### TASK GOAL
The whole of the data is to be duplicated precisely.

[Items listed in a dataset]
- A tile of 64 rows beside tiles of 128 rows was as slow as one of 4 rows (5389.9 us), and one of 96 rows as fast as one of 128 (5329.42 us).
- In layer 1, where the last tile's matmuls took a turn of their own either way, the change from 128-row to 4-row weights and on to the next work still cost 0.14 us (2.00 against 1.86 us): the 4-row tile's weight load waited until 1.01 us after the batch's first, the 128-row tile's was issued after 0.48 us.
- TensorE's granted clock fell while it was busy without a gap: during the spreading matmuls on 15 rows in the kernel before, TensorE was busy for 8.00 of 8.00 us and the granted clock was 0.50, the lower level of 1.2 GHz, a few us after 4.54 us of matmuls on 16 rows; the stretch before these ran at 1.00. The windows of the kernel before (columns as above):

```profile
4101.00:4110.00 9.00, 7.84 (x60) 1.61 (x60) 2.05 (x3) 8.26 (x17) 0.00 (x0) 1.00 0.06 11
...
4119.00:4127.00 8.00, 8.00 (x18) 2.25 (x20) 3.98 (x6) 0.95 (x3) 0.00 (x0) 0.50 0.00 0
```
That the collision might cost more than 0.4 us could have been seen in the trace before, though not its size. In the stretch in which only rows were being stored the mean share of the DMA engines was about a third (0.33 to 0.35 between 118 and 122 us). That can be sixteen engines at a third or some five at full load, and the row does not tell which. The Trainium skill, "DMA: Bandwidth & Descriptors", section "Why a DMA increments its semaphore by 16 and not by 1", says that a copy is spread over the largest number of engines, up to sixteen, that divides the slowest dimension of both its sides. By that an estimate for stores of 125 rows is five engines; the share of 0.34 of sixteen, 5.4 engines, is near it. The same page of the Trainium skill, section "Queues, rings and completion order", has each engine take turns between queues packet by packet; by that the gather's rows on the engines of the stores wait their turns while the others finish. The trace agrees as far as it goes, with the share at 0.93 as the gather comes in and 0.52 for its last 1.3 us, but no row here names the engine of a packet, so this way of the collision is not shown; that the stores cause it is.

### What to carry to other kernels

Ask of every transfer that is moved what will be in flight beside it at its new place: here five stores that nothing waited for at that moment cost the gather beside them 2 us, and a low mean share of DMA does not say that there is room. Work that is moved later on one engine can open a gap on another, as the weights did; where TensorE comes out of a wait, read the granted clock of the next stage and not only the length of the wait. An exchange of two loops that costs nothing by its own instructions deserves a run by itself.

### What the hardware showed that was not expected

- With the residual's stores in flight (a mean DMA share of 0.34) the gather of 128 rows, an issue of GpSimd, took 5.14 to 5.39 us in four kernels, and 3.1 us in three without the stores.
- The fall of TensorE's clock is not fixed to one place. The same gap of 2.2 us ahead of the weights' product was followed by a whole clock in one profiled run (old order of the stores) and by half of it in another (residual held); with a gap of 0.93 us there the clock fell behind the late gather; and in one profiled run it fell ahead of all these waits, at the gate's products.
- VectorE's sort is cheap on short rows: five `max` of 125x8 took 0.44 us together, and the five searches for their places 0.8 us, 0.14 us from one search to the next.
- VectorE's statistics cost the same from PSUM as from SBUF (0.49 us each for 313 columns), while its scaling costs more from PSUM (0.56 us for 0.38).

### RESULT OF THE EXERCISE
- A tile of 64 rows beside tiles of 128 rows was as slow as one of 4 rows (5389.9 us), and one of 96 rows as fast as one of 128 (5329.42 us).
- In layer 1, where the last tile's matmuls took a turn of their own either way, the change from 128-row to 4-row weights and on to the next work still cost 0.14 us (2.00 against 1.86 us): the 4-row tile's weight load waited until 1.01 us after the batch's first, the 128-row tile's was issued after 0.48 us.
- TensorE's granted clock fell while it was busy without a gap: during the spreading matmuls on 15 rows in the kernel before, TensorE was busy for 8.00 of 8.00 us and the granted clock was 0.50, the lower level of 1.2 GHz, a few us after 4.54 us of matmuls on 16 rows; the stretch before these ran at 1.00. The windows of the kernel before (columns as above):

```profile
4101.00:4110.00 9.00, 7.84 (x60) 1.61 (x60) 2.05 (x3) 8.26 (x17) 0.00 (x0) 1.00 0.06 11
...
4119.00:4127.00 8.00, 8.00 (x18) 2.25 (x20) 3.98 (x6) 0.95 (x3) 0.00 (x0) 0.50 0.00 0
```
That the collision might cost more than 0.4 us could have been seen in the trace before, though not its size. In the stretch in which only rows were being stored the mean share of the DMA engines was about a third (0.33 to 0.35 between 118 and 122 us). That can be sixteen engines at a third or some five at full load, and the row does not tell which. The Trainium skill, "DMA: Bandwidth & Descriptors", section "Why a DMA increments its semaphore by 16 and not by 1", says that a copy is spread over the largest number of engines, up to sixteen, that divides the slowest dimension of both its sides. By that an estimate for stores of 125 rows is five engines; the share of 0.34 of sixteen, 5.4 engines, is near it. The same page of the Trainium skill, section "Queues, rings and completion order", has each engine take turns between queues packet by packet; by that the gather's rows on the engines of the stores wait their turns while the others finish. The trace agrees as far as it goes, with the share at 0.93 as the gather comes in and 0.52 for its last 1.3 us, but no row here names the engine of a packet, so this way of the collision is not shown; that the stores cause it is.

### What to carry to other kernels

Ask of every transfer that is moved what will be in flight beside it at its new place: here five stores that nothing waited for at that moment cost the gather beside them 2 us, and a low mean share of DMA does not say that there is room. Work that is moved later on one engine can open a gap on another, as the weights did; where TensorE comes out of a wait, read the granted clock of the next stage and not only the length of the wait. An exchange of two loops that costs nothing by its own instructions deserves a run by itself.

### What the hardware showed that was not expected

- With the residual's stores in flight (a mean DMA share of 0.34) the gather of 128 rows, an issue of GpSimd, took 5.14 to 5.39 us in four kernels, and 3.1 us in three without the stores.
- The fall of TensorE's clock is not fixed to one place. The same gap of 2.2 us ahead of the weights' product was followed by a whole clock in one profiled run (old order of the stores) and by half of it in another (residual held); with a gap of 0.93 us there the clock fell behind the late gather; and in one profiled run it fell ahead of all these waits, at the gate's products.
- VectorE's sort is cheap on short rows: five `max` of 125x8 took 0.44 us together, and the five searches for their places 0.8 us, 0.14 us from one search to the next.
- VectorE's statistics cost the same from PSUM as from SBUF (0.49 us each for 313 columns), while its scaling costs more from PSUM (0.56 us for 0.38).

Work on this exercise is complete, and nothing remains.